• **Task requirements**
Lift out each line of the data that holds "doesn".

• **Source data**
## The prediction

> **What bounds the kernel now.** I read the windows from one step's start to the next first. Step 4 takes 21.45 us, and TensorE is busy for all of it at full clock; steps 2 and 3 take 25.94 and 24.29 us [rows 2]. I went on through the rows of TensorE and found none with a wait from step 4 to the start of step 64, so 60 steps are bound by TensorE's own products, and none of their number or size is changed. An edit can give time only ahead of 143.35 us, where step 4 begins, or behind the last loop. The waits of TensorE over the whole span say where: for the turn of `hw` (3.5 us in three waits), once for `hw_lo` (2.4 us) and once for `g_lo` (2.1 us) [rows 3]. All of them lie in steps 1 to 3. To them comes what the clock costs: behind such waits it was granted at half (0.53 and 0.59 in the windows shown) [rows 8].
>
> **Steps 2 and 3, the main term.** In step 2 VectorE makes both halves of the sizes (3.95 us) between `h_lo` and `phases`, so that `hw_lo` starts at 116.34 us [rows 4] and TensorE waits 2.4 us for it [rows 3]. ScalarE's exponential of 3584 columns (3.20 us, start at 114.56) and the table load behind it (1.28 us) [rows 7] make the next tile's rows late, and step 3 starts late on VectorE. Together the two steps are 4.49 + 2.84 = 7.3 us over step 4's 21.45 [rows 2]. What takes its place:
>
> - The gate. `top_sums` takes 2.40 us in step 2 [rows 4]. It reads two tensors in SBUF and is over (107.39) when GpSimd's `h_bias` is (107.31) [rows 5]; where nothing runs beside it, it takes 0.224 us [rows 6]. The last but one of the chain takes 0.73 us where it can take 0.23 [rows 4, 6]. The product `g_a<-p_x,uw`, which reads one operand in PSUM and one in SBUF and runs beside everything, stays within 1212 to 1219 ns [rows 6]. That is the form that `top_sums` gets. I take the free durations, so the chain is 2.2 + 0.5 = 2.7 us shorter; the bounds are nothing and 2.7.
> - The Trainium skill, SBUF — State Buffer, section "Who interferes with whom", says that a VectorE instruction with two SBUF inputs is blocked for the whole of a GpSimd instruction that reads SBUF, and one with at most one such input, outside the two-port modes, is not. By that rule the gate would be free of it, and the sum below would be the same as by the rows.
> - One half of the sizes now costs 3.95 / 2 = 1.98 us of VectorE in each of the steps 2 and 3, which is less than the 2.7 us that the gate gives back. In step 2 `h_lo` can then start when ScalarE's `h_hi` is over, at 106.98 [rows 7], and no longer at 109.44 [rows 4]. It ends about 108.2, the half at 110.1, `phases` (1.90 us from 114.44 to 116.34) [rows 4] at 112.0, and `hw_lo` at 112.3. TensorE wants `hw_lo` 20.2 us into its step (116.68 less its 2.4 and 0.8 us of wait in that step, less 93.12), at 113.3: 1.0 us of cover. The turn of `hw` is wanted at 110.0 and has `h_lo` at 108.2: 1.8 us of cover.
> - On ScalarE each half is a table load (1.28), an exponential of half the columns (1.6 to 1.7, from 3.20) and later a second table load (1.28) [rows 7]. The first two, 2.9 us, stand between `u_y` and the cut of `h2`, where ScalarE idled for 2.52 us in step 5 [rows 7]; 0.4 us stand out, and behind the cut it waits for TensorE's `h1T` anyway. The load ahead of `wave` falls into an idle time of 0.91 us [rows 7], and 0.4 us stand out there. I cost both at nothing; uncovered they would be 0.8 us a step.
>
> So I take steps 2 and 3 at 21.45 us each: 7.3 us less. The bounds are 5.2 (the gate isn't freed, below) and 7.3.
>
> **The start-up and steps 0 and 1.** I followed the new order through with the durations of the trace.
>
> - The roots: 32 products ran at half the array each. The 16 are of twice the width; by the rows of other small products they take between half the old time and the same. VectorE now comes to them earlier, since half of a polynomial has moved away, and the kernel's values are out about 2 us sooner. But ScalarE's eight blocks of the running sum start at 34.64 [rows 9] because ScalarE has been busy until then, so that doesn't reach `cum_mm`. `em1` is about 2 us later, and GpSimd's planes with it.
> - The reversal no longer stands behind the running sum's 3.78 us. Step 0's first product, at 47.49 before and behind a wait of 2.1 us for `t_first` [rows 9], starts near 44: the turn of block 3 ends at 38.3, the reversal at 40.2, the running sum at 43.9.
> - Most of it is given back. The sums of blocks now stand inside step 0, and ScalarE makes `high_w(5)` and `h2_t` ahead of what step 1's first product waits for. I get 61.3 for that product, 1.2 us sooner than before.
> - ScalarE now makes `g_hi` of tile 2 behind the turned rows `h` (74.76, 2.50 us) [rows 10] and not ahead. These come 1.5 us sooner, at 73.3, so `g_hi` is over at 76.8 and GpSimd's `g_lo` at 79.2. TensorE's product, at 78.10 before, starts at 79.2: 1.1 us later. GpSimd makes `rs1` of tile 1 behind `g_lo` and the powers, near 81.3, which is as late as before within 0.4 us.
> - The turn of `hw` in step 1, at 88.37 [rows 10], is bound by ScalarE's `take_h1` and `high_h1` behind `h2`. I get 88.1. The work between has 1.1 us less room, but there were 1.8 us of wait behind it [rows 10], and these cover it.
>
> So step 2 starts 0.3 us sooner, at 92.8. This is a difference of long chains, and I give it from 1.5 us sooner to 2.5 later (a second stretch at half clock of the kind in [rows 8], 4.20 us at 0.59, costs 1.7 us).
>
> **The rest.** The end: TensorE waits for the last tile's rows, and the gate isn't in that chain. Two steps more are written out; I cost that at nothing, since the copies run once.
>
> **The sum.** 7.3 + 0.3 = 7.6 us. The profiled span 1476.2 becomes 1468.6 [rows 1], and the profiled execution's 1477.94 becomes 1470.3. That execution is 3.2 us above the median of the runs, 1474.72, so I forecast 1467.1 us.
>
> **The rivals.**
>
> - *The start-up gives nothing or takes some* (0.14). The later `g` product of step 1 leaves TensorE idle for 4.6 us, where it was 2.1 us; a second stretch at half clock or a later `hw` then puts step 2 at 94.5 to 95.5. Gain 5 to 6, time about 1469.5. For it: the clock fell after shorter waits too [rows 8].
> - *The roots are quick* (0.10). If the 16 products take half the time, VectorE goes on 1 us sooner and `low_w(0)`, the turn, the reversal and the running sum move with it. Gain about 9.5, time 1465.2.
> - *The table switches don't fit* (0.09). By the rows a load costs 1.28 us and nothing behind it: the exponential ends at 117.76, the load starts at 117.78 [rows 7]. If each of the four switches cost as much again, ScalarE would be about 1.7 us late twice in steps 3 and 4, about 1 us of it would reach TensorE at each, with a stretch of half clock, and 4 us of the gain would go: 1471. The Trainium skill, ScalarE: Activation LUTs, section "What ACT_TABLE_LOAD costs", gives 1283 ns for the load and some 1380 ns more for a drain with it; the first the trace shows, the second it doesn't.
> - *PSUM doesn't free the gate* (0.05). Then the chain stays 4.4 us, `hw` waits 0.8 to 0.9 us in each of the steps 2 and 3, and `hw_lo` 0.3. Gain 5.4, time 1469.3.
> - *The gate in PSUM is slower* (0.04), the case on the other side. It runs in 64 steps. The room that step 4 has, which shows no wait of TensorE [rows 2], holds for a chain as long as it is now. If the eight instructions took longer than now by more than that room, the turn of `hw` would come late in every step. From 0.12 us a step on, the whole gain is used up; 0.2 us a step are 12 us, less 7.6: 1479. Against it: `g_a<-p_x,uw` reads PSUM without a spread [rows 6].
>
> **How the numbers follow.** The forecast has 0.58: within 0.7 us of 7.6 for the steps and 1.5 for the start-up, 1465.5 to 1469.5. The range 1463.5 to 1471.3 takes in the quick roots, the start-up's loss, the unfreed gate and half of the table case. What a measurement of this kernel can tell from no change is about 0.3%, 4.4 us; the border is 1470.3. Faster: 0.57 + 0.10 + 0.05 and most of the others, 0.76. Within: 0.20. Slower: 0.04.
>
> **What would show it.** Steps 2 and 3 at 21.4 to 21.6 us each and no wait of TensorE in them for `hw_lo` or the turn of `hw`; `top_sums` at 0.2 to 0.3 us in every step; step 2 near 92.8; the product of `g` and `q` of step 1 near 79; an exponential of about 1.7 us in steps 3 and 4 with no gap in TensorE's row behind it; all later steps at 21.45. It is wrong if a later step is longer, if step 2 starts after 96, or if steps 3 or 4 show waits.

• **Written reply**
> - The roots: 32 products ran at half the array each. The 16 are of twice the width; by the rows of other small products they take between half the old time and the same. VectorE now comes to them earlier, since half of a polynomial has moved away, and the kernel's values are out about 2 us sooner. But ScalarE's eight blocks of the running sum start at 34.64 [rows 9] because ScalarE has been busy until then, so that doesn't reach `cum_mm`. `em1` is about 2 us later, and GpSimd's planes with it.
> - *The table switches don't fit* (0.09). By the rows a load costs 1.28 us and nothing behind it: the exponential ends at 117.76, the load starts at 117.78 [rows 7]. If each of the four switches cost as much again, ScalarE would be about 1.7 us late twice in steps 3 and 4, about 1 us of it would reach TensorE at each, with a stretch of half clock, and 4 us of the gain would go: 1471. The Trainium skill, ScalarE: Activation LUTs, section "What ACT_TABLE_LOAD costs", gives 1283 ns for the load and some 1380 ns more for a drain with it; the first the trace shows, the second it doesn't.
> - *PSUM doesn't free the gate* (0.05). Then the chain stays 4.4 us, `hw` waits 0.8 to 0.9 us in each of the steps 2 and 3, and `hw_lo` 0.3. Gain 5.4, time 1469.3.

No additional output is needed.